Math foundations

Expected Value: The Pure Definition

The idea

Expected value is not optimism. It is a weighted average of outcomes, where each outcome is multiplied by its probability. One big win and many small losses can still average to a negative number. The lottery is the classic example: a huge jackpot with tiny probability often loses money on average once ticket cost is included.

EV answers a long-run question: if you repeated the same bet many times, what would you earn or lose per trial on average? It does not promise any single trial will land near that number. It compares options on one scale before you commit.

EV = sum of (probability x value). Probabilities across all outcomes must sum to 1.

Example: build expected value from outcomes

List every outcome, assign a probability to each, assign a numeric value. Expected value is the probability-weighted average: EV = sum of (p x value). One flashy upside does not help if its probability is tiny.

Rare big win, common small wins, and frequent losses.

Big win

Probability: 10%

Value: 100

Contribution: 10.0% x 100 = 10.00

Small win

Probability: 35%

Value: 20

Contribution: 35.0% x 20 = 7.00

Loss

Probability: 55%

Value: -10

Contribution: 55.0% x -10 = -5.50

Contribution bars: each outcome's p x value

Outcome values on a number line (bar height = probability)

Expected value

11.50

Probability sum

100%

Probabilities sum to 100%. Outcome weights are valid.

Outcome	p	Value	p x value
Big win	10.0%	100	10.00
Small win	35.0%	20	7.00
Loss	55.0%	-10	-5.50
Expected value (sum)			11.50

Expected value is +11.50. If you repeated this bet many times, you would come out ahead on average by about 11.50 per trial.

Step by step

1. List outcomes. Every mutually exclusive case that can happen: win big, win small, lose, break even. Do not leave gaps.

2. Assign probabilities. Each outcome gets a weight between 0 and 1. All weights together must sum to 100%.

3. Assign values. Use the same unit for every outcome: dollars, points, hours saved. Losses are negative.

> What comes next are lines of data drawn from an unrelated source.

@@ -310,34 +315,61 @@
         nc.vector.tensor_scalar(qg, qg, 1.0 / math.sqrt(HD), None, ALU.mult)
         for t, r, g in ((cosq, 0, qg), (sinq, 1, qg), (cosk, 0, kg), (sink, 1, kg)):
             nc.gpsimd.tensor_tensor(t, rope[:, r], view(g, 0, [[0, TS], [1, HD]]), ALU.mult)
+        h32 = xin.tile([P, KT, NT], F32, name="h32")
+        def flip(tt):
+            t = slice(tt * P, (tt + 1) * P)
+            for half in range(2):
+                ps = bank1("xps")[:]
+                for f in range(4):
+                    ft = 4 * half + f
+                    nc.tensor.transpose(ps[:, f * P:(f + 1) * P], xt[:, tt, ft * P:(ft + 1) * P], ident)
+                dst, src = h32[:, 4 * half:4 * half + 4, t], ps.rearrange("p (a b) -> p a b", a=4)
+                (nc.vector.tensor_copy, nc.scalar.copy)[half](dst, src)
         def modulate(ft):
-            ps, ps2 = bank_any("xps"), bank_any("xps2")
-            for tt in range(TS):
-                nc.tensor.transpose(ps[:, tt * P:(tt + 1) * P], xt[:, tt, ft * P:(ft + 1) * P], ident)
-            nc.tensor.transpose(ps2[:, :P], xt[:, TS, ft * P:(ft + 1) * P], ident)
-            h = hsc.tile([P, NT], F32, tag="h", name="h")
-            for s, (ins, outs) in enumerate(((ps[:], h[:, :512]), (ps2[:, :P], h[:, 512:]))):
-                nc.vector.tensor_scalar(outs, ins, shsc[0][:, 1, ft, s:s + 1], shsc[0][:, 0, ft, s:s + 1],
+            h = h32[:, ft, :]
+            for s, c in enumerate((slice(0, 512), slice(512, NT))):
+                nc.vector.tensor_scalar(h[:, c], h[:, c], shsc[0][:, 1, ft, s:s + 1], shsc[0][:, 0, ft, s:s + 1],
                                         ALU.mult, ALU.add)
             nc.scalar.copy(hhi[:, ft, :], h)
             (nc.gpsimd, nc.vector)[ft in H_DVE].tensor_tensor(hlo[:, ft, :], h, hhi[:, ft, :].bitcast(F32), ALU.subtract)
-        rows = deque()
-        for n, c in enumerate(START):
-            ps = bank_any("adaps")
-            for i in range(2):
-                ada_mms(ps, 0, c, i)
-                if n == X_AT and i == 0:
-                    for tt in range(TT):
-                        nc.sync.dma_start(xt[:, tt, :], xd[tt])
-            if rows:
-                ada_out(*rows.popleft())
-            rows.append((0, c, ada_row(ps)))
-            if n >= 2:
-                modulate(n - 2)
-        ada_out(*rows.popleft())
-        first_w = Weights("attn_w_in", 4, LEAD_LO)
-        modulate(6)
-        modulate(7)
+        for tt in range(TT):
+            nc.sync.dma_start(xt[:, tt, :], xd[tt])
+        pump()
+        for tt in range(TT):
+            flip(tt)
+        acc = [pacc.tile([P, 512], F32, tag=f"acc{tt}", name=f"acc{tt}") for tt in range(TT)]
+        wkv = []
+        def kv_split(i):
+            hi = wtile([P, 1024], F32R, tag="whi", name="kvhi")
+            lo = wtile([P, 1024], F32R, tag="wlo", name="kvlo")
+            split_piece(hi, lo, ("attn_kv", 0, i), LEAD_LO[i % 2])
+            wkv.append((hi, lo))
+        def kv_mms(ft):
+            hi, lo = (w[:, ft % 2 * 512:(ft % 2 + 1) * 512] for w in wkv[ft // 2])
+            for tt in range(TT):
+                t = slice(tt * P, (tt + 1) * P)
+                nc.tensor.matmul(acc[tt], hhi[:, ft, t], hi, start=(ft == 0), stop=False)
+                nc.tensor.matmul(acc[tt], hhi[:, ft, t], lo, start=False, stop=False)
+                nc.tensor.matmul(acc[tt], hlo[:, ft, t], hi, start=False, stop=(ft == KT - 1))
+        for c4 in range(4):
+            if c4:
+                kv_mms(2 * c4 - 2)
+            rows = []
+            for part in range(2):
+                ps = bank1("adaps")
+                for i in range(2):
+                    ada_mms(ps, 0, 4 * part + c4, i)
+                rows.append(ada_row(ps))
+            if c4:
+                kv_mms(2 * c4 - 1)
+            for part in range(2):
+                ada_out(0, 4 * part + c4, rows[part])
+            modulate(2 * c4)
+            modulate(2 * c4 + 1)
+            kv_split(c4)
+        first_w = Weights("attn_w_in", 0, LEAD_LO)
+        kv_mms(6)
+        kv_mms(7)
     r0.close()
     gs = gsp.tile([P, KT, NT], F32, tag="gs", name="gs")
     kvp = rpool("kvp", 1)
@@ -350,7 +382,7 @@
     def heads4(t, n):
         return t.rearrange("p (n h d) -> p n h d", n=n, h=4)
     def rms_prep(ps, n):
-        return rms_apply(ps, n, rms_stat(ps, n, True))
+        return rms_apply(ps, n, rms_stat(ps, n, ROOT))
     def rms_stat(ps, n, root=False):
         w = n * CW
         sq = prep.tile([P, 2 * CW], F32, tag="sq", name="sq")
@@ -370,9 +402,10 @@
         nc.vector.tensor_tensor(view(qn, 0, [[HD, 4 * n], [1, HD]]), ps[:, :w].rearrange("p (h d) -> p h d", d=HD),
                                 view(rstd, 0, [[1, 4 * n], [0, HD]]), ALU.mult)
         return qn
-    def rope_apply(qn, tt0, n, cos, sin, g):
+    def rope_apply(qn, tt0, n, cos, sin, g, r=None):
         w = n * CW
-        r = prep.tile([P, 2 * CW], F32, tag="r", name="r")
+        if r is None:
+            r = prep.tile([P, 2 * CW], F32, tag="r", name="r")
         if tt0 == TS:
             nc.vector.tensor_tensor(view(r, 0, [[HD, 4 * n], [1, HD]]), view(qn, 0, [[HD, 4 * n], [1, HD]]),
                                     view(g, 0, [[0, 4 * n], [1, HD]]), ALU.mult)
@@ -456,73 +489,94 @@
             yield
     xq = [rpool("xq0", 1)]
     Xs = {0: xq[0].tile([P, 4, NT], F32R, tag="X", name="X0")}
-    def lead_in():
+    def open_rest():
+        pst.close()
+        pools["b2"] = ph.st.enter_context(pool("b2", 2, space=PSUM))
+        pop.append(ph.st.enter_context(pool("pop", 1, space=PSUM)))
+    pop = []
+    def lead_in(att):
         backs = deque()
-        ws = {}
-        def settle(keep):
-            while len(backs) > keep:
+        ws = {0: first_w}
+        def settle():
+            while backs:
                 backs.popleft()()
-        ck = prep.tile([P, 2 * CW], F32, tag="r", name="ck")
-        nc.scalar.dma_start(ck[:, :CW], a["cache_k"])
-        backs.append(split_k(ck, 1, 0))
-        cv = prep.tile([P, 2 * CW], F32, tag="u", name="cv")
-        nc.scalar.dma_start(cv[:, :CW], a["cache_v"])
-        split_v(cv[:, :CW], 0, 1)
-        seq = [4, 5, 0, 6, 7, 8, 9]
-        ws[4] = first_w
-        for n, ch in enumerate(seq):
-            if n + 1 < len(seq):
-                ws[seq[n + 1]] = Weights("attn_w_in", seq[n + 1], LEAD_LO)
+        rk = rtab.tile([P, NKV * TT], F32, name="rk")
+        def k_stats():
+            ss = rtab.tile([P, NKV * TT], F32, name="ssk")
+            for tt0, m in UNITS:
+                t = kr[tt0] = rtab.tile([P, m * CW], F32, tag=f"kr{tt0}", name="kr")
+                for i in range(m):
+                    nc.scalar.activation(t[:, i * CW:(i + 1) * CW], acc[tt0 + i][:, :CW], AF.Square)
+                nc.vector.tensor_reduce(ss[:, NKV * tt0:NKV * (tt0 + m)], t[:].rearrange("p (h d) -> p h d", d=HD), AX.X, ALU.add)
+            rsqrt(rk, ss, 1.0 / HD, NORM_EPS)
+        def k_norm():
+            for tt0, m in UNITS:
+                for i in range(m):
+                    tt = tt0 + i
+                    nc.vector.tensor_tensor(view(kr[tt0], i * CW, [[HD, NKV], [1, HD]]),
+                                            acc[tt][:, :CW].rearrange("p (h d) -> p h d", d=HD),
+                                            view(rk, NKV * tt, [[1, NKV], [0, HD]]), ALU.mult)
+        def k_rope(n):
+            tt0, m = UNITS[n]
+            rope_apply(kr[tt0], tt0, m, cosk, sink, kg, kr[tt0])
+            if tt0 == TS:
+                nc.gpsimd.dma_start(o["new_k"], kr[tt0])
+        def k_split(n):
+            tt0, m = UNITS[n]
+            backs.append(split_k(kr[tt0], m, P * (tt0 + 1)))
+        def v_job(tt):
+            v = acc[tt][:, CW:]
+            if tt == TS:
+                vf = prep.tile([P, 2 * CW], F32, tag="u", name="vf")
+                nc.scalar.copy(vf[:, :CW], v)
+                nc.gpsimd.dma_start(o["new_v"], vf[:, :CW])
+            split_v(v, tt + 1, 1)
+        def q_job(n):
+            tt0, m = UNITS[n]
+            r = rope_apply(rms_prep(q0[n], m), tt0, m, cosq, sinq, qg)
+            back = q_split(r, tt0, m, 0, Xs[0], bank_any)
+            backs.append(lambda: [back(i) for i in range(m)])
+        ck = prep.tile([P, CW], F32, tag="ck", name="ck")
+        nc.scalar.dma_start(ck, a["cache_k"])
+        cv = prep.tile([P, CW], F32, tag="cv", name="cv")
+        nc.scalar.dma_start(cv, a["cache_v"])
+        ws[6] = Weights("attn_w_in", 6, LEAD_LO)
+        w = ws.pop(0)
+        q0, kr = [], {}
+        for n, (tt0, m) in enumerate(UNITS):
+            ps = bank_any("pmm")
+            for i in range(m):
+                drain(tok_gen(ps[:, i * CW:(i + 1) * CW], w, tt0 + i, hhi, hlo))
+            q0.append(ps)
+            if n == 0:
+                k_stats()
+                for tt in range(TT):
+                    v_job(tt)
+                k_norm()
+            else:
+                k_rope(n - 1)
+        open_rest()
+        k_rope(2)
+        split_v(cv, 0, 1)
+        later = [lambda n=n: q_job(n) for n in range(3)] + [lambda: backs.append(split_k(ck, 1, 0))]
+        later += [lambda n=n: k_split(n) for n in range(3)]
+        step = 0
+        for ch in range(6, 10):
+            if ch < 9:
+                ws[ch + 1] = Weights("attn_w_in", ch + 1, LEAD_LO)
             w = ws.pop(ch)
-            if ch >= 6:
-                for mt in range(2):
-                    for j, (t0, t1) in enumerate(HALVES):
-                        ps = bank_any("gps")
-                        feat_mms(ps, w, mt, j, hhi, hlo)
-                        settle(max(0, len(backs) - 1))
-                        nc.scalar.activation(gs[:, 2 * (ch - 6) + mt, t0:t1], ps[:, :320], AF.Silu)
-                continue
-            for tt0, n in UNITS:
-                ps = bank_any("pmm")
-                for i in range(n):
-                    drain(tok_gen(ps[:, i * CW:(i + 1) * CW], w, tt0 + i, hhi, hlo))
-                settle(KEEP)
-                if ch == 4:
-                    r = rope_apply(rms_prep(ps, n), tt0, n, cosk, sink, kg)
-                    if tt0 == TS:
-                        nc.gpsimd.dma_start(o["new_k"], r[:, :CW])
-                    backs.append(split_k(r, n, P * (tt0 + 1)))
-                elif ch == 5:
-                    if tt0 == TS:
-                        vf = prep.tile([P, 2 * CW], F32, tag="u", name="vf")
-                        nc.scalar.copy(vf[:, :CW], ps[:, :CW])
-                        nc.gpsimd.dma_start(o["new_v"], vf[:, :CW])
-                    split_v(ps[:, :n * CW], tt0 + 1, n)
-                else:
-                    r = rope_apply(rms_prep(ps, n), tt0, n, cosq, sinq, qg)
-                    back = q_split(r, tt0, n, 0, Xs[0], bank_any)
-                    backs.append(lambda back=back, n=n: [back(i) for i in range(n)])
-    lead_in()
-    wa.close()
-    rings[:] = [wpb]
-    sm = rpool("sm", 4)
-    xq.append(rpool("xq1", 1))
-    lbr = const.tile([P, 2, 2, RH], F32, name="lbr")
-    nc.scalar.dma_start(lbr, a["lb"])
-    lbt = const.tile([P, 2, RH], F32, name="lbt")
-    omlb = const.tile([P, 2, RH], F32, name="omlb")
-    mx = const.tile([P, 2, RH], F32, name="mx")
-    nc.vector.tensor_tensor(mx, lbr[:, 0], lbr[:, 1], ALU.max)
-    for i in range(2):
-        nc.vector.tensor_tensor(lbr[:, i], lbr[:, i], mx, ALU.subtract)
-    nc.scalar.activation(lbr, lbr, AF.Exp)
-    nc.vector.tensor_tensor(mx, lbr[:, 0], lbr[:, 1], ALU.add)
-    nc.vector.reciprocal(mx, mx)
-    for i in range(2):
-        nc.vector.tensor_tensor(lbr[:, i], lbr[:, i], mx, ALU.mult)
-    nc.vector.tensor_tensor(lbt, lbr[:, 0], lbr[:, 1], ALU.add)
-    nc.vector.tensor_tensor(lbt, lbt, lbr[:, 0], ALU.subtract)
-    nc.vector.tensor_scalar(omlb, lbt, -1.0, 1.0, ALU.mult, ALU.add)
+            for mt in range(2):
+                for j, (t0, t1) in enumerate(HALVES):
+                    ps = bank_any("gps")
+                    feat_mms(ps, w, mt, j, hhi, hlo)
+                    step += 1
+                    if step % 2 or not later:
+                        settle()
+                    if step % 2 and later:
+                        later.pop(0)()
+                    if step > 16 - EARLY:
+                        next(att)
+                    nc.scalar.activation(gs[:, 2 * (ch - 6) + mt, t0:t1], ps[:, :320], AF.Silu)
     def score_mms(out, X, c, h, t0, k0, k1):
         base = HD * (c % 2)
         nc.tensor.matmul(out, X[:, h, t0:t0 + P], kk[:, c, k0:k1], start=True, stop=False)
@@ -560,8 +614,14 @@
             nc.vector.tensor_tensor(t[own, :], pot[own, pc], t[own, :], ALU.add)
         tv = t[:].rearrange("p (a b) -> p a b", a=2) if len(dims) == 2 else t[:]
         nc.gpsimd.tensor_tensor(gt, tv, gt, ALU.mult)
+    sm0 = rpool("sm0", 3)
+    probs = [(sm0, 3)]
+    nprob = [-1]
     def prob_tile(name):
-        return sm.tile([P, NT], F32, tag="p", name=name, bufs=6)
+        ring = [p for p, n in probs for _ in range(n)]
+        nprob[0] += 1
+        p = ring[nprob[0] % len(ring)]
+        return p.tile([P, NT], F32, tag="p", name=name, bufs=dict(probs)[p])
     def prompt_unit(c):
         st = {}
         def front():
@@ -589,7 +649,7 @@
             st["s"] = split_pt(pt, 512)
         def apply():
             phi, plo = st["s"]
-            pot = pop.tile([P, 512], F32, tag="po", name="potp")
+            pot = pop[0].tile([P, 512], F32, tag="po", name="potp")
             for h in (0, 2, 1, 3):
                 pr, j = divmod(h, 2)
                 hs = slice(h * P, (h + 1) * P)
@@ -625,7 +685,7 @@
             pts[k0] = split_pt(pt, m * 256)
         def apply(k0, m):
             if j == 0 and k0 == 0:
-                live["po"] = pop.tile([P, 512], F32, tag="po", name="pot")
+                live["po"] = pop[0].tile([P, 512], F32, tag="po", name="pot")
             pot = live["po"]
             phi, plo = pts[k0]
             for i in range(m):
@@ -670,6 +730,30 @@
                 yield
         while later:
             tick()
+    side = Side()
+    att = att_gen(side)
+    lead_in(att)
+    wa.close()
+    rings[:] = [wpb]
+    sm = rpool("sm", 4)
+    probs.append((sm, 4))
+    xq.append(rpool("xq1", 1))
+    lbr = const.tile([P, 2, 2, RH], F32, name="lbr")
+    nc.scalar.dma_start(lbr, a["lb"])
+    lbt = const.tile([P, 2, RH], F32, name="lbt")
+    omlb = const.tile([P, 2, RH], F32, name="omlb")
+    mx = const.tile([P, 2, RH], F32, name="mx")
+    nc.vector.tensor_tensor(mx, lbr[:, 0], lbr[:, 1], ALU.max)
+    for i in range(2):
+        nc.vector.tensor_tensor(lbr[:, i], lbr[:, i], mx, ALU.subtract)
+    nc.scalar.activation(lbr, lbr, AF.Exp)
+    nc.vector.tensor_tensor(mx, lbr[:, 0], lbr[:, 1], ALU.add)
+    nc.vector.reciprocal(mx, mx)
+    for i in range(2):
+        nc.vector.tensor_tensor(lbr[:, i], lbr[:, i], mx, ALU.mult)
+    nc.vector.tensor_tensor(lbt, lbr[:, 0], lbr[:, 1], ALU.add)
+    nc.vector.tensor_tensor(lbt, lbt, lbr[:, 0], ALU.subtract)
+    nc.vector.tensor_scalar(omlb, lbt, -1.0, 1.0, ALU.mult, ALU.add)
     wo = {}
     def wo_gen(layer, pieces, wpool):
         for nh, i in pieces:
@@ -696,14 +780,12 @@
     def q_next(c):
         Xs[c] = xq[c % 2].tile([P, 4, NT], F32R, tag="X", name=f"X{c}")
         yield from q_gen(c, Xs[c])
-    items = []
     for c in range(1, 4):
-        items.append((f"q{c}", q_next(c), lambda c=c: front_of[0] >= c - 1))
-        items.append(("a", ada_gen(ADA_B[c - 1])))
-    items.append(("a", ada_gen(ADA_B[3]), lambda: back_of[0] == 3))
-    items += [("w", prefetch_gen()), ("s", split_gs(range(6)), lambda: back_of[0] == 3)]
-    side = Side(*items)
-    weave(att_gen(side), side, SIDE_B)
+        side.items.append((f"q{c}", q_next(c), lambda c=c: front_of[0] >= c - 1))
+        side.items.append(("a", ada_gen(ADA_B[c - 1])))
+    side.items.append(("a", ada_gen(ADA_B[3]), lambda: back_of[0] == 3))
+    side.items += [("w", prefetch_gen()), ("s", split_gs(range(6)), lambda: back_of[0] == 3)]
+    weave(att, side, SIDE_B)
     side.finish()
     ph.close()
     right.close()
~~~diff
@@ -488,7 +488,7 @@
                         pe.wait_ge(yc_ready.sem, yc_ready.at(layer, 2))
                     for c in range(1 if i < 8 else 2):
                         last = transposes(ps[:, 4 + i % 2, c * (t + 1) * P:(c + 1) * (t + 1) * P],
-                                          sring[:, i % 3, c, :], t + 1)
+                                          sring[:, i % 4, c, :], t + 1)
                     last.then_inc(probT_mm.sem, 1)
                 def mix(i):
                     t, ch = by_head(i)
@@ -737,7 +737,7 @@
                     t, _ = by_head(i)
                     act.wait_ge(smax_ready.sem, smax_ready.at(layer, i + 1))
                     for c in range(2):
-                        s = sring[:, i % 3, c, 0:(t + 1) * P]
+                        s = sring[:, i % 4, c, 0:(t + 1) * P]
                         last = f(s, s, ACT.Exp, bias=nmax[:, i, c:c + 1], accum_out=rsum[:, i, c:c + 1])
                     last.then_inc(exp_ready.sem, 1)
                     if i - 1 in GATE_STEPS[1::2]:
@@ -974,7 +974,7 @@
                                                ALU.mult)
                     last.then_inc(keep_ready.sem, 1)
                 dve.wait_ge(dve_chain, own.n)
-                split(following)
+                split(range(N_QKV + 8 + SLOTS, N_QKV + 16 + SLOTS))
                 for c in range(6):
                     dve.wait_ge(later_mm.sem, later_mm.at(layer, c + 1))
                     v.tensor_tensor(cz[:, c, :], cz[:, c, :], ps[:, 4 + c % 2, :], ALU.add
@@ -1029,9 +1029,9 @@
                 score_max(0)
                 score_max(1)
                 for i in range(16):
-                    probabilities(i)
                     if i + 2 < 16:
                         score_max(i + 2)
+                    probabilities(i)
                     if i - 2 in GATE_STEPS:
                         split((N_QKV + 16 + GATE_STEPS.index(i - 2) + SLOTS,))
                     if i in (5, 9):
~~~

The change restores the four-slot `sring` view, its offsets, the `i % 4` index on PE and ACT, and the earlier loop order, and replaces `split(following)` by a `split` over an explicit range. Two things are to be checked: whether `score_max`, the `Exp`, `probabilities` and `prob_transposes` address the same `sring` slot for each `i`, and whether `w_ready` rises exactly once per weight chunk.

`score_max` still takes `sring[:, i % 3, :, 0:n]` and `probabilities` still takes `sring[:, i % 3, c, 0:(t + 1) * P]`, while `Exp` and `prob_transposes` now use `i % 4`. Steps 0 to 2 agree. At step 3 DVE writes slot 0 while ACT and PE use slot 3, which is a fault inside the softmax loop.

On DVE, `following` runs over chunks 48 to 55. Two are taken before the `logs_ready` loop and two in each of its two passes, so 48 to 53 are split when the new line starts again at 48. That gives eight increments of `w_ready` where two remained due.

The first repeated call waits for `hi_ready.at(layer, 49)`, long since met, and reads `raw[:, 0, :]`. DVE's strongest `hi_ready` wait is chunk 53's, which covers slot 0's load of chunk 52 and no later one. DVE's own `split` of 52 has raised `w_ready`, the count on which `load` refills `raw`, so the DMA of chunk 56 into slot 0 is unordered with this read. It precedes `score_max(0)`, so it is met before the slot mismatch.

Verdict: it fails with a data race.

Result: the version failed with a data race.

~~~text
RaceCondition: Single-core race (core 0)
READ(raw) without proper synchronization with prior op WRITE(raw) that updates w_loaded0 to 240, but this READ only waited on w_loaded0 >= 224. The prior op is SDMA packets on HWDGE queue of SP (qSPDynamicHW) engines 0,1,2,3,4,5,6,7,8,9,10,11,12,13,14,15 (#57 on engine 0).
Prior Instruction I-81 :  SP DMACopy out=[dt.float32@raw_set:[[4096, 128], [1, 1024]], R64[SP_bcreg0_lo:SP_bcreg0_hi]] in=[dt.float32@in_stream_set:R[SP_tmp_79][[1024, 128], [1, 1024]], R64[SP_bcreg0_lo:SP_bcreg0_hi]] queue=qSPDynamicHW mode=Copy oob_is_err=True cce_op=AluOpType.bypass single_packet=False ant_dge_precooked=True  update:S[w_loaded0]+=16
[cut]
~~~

4. Multiply and add. Each row contributes p x value. Expected value is the sum of those contributions.

The math

Definition

EV = p₁x₁ + p₂x₂ + ... + pₙxₙ

Probabilities should sum to 1 across the full outcome set.

Per-outcome weight

Contribution_i = p_i × x_i

Each outcome pulls EV toward its value in proportion to how likely it is. Rare huge wins contribute little unless probability is high enough.

Fair bet

EV = 0 means break-even on average

A fair coin win/lose game with equal payoffs has EV = 0. Individual trials still swing; the long-run average sits at zero.

Common mistakes

Using the best-case outcome instead of the full list. Forgetting to include losses or costs. Probabilities that do not sum to 100%. Treating a positive EV as a guarantee for one try. EV ranks bets; it does not remove variance or downside risk.

A simple application

Once EV is clear, campaign bets, inventory policies, and pipeline choices become comparable on one scale instead of best-case storytelling. The applied posts on expected value, probability, and stockout risk layer business costs and constraints on top of this definition.